EXERCISE:
The response must contain every line below in which "nmean" appears.

---------------

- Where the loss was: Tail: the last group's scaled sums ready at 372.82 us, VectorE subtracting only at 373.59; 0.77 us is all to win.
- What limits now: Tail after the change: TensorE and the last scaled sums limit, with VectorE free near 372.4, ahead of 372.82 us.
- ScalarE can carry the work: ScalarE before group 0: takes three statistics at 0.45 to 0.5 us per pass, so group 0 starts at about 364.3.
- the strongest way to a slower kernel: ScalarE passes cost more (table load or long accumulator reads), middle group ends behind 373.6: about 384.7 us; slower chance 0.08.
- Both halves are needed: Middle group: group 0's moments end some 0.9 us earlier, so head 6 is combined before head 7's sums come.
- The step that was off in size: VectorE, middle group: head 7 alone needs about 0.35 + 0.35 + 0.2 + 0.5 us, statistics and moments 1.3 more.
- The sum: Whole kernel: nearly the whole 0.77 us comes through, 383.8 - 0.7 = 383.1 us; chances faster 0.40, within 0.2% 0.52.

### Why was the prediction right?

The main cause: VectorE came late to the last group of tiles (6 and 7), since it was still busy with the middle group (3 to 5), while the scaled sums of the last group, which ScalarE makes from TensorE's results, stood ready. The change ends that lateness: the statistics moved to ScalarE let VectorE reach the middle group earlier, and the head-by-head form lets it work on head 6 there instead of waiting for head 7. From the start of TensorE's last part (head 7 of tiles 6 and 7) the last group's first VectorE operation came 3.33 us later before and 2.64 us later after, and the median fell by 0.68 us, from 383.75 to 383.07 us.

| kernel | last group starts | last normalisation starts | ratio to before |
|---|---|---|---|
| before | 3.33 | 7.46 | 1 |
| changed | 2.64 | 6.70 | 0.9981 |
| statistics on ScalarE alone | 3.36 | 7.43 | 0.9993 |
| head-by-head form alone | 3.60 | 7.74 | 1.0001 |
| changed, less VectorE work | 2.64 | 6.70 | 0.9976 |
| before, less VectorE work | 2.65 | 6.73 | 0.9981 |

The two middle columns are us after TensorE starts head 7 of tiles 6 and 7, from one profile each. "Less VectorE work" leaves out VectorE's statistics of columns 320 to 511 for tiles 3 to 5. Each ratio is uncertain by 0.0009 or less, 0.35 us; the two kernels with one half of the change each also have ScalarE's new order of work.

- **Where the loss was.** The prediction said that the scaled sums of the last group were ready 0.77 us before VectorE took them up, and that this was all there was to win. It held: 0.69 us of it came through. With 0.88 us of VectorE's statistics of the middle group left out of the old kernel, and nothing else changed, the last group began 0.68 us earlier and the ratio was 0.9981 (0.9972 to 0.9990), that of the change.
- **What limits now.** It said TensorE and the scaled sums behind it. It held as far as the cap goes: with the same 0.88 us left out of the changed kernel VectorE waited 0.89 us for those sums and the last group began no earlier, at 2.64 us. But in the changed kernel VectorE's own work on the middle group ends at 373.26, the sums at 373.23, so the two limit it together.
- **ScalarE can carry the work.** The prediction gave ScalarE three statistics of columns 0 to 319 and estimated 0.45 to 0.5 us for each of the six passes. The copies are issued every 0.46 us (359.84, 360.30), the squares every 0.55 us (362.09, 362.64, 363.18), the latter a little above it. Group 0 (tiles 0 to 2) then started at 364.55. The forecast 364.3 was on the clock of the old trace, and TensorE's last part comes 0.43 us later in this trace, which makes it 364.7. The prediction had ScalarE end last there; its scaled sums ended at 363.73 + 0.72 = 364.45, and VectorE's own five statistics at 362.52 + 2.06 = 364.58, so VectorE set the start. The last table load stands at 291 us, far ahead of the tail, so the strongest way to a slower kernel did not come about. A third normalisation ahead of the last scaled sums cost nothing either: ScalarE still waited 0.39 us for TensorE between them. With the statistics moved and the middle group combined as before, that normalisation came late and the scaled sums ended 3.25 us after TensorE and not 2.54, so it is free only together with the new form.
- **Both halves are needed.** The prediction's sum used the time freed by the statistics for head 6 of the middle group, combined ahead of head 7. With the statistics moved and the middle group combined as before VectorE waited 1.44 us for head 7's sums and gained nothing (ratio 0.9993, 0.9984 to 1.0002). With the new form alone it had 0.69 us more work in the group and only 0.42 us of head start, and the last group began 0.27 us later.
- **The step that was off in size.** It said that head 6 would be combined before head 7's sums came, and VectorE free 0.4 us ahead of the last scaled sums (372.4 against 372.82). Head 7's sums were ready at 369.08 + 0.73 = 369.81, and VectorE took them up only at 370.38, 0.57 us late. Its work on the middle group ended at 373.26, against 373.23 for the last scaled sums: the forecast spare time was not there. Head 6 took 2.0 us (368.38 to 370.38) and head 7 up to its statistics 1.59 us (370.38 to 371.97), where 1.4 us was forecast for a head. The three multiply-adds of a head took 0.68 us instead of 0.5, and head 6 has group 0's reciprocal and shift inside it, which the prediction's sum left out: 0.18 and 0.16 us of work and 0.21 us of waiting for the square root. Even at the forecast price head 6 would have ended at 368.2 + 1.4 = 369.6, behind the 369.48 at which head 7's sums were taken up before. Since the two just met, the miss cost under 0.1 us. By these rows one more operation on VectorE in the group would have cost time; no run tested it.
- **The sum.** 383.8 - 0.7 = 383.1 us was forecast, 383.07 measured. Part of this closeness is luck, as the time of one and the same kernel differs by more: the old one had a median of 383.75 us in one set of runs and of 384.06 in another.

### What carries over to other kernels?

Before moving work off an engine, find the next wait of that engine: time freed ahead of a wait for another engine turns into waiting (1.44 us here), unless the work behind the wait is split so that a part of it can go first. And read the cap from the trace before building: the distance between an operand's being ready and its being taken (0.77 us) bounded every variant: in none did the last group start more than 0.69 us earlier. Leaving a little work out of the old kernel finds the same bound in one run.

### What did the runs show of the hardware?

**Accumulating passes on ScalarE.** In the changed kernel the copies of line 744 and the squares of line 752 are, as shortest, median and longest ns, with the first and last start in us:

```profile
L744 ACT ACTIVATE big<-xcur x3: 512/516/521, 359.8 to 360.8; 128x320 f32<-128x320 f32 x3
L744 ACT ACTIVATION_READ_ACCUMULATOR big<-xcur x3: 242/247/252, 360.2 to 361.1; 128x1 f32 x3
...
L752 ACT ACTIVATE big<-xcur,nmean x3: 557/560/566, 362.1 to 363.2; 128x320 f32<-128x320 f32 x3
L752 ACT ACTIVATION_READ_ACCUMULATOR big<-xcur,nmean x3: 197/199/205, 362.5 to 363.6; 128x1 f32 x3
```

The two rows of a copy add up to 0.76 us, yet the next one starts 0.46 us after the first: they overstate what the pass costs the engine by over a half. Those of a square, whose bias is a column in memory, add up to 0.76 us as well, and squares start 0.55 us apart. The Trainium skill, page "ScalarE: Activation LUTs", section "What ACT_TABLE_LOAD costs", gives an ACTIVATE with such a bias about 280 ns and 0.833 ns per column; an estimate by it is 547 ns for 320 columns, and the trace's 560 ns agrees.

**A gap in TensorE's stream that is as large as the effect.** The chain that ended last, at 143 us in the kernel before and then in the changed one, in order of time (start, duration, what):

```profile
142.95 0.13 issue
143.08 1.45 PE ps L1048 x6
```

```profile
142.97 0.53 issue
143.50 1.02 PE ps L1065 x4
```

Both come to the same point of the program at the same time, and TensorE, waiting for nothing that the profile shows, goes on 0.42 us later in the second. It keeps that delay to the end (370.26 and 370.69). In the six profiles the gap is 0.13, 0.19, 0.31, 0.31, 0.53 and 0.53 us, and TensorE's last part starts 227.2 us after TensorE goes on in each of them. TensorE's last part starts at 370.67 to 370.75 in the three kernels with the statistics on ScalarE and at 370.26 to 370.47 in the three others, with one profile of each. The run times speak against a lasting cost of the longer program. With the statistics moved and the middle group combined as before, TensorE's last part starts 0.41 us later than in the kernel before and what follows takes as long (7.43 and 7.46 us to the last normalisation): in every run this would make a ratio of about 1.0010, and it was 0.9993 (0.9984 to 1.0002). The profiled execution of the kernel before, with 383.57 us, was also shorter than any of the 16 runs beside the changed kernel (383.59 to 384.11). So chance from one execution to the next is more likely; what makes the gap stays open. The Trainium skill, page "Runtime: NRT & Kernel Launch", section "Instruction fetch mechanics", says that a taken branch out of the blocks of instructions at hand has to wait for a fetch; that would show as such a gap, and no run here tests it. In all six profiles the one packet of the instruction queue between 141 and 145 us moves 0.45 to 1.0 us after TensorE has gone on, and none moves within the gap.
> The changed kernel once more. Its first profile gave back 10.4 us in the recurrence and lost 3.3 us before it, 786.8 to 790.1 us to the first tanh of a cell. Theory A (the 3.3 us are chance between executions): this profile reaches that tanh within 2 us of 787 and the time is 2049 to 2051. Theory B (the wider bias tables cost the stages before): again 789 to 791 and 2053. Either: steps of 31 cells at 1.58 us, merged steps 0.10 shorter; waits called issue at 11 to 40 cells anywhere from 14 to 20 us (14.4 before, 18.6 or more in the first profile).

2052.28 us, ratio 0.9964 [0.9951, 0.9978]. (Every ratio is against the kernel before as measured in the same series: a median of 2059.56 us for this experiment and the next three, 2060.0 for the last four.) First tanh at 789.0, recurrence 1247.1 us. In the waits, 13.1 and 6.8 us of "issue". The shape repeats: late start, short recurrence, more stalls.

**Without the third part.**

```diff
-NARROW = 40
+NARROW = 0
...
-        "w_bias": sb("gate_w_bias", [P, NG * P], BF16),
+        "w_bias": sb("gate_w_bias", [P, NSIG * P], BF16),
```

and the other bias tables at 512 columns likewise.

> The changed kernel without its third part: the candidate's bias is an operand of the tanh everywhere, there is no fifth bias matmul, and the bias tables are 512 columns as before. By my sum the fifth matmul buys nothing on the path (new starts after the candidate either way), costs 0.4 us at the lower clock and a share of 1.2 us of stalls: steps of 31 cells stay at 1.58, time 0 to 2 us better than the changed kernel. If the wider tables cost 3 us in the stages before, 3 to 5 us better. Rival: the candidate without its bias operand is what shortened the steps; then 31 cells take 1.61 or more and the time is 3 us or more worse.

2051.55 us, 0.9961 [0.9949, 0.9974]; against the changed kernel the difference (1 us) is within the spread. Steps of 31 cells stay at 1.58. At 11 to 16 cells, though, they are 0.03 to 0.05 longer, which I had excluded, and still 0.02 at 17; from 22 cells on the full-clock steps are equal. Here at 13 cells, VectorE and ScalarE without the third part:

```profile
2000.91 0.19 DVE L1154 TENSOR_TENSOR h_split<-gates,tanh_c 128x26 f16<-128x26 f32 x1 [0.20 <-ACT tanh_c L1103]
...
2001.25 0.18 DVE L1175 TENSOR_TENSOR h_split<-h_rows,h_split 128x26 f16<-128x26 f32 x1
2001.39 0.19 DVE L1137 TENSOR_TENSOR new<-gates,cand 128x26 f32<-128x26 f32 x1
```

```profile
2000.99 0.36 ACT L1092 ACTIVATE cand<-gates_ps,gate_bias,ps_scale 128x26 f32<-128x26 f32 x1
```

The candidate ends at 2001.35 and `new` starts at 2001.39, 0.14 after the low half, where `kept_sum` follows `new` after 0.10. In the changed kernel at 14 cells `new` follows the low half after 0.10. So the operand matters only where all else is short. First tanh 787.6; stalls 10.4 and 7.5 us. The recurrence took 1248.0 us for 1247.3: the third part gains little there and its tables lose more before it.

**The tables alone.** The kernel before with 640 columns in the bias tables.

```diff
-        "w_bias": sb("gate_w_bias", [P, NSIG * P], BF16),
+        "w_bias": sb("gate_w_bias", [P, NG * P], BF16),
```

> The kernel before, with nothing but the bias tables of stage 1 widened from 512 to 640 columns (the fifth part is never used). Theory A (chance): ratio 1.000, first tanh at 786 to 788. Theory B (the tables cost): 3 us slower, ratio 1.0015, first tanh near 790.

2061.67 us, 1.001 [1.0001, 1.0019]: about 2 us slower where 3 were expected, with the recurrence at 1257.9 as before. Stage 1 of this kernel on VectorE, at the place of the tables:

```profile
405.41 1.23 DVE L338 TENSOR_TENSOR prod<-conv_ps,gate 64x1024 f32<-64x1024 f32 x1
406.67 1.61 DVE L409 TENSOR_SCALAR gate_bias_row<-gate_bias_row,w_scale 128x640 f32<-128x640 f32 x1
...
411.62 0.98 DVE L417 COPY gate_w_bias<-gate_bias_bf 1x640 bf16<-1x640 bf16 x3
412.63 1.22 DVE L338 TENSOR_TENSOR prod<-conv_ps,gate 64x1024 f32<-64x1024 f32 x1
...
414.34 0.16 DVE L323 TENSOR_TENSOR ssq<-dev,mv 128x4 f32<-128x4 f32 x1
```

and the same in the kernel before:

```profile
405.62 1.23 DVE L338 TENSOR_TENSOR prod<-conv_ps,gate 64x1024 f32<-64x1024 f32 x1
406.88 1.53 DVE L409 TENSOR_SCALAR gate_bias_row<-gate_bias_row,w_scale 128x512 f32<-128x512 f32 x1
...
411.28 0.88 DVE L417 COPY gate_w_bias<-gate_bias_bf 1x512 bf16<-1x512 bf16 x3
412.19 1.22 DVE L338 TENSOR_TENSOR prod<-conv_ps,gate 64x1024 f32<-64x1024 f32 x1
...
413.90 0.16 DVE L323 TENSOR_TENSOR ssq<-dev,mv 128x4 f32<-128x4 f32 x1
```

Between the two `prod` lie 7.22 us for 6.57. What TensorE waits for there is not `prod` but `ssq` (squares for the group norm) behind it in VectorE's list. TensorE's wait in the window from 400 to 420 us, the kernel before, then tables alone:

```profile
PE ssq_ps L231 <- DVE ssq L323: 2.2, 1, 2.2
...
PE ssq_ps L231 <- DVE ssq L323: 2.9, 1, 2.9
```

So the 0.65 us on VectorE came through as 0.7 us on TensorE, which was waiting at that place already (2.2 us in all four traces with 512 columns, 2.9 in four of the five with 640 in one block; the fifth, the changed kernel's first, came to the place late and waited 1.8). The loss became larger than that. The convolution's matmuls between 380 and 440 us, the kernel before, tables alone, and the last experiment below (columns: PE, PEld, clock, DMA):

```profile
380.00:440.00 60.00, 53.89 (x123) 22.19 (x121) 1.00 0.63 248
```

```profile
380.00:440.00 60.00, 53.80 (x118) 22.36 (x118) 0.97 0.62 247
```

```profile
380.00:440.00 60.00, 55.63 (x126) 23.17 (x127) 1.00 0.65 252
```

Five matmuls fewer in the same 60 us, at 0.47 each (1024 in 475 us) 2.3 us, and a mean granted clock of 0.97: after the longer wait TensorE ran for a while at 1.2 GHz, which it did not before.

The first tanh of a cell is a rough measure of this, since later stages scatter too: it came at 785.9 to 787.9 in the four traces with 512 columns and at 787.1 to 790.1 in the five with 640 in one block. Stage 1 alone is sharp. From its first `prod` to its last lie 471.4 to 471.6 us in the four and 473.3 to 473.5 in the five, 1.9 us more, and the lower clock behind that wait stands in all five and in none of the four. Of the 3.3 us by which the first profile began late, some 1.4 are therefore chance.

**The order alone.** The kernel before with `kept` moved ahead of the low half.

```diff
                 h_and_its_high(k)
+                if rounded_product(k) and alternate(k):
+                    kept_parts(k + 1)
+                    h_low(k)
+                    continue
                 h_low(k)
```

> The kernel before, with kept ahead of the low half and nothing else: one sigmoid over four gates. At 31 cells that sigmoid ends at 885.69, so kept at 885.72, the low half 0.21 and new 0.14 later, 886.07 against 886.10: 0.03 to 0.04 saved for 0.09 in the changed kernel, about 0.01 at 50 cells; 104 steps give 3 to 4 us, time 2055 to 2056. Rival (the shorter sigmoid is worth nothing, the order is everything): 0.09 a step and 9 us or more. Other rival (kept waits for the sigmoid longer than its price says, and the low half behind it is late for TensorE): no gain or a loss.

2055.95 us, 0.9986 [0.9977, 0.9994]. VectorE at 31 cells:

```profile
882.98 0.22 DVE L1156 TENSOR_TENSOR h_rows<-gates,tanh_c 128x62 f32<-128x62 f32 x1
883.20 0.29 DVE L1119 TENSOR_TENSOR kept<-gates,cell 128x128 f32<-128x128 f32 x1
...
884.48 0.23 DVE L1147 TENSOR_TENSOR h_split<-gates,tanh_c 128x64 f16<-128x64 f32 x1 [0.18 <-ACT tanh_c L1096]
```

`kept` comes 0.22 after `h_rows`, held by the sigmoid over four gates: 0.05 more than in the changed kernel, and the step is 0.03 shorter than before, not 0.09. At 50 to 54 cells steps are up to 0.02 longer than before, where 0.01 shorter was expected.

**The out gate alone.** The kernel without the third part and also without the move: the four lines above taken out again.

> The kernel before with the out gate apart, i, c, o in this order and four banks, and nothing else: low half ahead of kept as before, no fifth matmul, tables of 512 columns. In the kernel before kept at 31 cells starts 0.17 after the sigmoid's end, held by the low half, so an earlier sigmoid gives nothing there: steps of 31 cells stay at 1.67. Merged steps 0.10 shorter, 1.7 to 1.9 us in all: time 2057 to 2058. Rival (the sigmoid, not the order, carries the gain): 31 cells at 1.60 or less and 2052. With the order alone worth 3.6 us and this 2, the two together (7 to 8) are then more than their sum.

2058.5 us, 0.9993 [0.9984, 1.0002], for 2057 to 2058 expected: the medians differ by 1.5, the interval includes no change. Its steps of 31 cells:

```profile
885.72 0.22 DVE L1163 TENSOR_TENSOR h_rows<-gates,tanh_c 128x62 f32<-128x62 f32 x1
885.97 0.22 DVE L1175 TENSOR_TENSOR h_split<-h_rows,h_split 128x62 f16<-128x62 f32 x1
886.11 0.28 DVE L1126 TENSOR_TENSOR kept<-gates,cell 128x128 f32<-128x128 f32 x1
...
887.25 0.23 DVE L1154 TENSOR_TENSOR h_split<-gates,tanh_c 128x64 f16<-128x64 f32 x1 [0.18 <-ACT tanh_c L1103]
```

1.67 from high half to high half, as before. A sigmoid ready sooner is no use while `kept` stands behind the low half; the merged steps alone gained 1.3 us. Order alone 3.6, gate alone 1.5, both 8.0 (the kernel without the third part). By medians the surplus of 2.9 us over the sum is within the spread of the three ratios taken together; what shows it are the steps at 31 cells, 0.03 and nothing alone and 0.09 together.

---------------

RESPONSE TO THIS TASK:
L752 ACT ACTIVATE big<-xcur,nmean x3: 557/560/566, 362.1 to 363.2; 128x320 f32<-128x320 f32 x3
L752 ACT ACTIVATION_READ_ACCUMULATOR big<-xcur,nmean x3: 197/199/205, 362.5 to 363.6; 128x1 f32 x3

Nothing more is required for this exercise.